For mean income, which is what this guide measures, the 2.8% household leakage has a negligible effect on the ratio. For count measures (total population, total housing units), the answer is different. Dasymetric and parcel-based redistribution earn their keep precisely when the placement of housing within a block group drives the allocation of counts across target boundaries.
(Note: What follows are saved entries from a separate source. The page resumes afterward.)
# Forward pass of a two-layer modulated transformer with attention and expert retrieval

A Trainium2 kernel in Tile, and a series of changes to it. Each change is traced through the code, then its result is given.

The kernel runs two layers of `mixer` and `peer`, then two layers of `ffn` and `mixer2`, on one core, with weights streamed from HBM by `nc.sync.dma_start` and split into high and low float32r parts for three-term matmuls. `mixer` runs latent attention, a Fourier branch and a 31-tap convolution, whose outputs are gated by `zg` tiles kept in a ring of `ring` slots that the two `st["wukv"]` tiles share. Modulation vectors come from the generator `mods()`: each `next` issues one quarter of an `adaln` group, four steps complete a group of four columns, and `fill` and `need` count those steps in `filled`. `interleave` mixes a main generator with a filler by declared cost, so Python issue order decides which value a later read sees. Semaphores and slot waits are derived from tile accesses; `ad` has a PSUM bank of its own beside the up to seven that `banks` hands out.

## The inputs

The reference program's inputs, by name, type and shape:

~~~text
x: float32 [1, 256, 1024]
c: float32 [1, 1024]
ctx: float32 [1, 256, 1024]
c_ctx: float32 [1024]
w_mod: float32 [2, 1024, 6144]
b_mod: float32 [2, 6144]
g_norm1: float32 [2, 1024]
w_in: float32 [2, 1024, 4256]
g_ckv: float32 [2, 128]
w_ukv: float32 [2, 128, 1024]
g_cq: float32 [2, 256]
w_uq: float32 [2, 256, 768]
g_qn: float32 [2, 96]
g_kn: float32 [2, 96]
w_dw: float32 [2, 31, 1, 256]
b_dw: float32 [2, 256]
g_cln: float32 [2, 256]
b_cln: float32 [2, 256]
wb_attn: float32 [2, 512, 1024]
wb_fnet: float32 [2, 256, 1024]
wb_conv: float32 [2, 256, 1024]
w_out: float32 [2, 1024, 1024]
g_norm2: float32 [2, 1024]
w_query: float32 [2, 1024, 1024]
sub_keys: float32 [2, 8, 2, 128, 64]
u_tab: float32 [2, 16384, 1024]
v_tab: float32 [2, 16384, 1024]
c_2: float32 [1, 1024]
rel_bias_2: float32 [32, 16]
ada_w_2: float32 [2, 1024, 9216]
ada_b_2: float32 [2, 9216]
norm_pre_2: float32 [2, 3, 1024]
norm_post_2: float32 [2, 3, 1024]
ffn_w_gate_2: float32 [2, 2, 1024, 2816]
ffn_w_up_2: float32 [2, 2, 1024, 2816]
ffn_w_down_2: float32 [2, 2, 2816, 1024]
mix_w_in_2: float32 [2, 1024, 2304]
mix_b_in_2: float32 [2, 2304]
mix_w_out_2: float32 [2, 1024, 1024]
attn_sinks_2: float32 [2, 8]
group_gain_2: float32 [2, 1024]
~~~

If you want to know how many housing units fall within a specific civic association’s polygon, point-in-polygon counting on the parcel layer is more accurate than area weighting; the difference can be substantial in associations with compact boundaries or with multifamily buildings near their edges.

The natural next step in this direction is household-size weighting: single-family and multifamily units have systematically different average household sizes, and a redistribution that treats all units as interchangeable conflates these. The sdc-redistribute package’s redistribute_parcel_pums_adj function implements this extension by drawing on Public Use Microdata Sample (PUMS) household-size distributions, stratified by unit type, to weight single-family parcels differently from multifamily ones. Applying that method to Arlington’s MHUD data, and assessing whether the household-size correction changes the civic-association estimates meaningfully, is a planned extension of this work.

For the income analysis in this guide, the two methods are interchangeable in practice. The parcel approach is presented here to establish the infrastructure and to make a broader point: method choice matters most when the variable in question is a count and when housing is unevenly distributed within source units. When the variable is a smooth intensive measure like mean income, and when the redistribution is operating at the block-group-to-neighbourhood scale, area weighting and parcel weighting converge.